**INFORMATION:**
┄┄┄┄┄┄┄┄┄┄┄┄┄┄┄┄┄┄┄┄

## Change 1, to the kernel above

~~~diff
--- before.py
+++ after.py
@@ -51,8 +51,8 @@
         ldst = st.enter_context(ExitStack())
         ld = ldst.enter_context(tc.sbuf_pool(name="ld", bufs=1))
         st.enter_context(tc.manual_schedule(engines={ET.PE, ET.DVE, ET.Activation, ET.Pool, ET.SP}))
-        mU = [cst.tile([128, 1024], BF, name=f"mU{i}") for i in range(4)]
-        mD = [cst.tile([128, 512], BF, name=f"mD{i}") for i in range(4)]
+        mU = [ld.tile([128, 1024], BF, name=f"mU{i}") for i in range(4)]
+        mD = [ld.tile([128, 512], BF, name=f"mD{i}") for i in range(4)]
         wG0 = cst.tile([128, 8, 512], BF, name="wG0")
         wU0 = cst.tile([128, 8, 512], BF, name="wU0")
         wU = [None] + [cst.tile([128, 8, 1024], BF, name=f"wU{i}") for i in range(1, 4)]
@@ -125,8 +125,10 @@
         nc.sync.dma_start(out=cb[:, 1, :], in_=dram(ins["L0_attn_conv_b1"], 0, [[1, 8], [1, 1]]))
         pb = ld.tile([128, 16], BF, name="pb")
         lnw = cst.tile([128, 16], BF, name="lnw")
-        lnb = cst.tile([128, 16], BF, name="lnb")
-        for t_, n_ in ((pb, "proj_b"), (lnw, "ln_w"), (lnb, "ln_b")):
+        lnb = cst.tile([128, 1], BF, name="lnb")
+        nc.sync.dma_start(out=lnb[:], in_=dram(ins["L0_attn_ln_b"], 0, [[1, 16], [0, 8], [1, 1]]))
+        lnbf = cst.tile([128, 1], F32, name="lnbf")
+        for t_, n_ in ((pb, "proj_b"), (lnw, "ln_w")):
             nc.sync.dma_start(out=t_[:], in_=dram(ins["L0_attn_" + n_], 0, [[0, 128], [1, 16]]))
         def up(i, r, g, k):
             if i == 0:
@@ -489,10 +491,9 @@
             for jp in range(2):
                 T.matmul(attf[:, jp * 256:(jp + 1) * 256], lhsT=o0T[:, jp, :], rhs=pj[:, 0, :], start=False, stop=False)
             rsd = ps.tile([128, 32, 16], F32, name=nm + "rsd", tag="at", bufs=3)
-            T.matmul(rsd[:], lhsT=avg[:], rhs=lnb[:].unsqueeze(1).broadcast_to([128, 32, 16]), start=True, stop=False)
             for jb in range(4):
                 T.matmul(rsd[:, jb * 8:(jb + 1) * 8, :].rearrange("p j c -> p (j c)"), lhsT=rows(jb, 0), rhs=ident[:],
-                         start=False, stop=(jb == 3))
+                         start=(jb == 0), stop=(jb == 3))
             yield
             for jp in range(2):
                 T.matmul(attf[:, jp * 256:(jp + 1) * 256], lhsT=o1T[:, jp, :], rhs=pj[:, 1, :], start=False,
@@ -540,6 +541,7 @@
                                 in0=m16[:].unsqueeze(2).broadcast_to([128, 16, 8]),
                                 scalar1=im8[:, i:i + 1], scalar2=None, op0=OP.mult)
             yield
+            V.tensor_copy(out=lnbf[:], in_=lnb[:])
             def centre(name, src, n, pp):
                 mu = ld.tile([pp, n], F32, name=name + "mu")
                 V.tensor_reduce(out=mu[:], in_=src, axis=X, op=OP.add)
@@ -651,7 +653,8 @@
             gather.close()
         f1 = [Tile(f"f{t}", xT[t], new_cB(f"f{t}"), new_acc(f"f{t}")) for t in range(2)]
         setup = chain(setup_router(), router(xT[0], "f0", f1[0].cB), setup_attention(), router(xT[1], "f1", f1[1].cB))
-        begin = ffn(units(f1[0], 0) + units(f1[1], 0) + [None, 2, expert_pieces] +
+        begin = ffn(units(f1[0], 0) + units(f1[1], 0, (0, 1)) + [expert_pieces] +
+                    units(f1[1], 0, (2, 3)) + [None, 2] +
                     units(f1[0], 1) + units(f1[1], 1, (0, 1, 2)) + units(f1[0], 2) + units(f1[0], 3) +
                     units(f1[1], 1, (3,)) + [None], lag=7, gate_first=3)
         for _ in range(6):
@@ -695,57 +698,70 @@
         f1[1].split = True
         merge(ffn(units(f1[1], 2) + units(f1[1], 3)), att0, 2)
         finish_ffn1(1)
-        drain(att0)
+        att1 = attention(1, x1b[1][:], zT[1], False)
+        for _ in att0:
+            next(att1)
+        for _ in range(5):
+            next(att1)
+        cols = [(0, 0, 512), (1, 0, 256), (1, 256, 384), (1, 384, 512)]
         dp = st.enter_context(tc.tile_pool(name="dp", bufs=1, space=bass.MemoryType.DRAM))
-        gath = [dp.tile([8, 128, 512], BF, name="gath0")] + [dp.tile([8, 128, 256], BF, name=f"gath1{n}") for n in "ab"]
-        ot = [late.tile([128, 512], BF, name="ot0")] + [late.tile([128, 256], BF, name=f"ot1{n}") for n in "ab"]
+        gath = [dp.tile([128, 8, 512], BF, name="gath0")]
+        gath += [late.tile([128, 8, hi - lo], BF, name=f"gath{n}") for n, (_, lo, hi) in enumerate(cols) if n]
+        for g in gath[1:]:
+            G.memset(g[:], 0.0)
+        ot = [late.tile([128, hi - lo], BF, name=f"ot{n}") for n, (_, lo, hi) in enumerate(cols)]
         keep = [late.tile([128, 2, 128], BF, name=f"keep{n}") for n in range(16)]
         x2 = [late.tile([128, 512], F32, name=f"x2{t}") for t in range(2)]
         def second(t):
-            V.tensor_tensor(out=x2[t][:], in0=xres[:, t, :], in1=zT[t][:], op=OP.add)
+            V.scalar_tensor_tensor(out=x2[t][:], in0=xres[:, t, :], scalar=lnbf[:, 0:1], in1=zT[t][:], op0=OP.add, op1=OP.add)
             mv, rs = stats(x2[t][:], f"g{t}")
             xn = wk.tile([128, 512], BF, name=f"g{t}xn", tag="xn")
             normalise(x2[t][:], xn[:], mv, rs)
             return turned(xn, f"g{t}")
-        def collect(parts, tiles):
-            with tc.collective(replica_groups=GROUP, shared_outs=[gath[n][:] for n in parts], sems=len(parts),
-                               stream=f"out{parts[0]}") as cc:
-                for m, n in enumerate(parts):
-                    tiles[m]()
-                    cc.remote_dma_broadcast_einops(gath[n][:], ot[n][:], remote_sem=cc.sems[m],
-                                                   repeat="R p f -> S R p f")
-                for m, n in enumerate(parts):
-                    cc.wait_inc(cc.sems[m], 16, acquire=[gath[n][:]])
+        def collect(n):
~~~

┄┄┄┄┄┄┄┄┄┄┄┄┄┄┄┄┄┄┄┄

Return every line of the preceding records in which the word "begin" appears.

-        begin = ffn(units(f1[0], 0) + units(f1[1], 0) + [None, 2, expert_pieces] +
+        begin = ffn(units(f1[0], 0) + units(f1[1], 0, (0, 1)) + [expert_pieces] +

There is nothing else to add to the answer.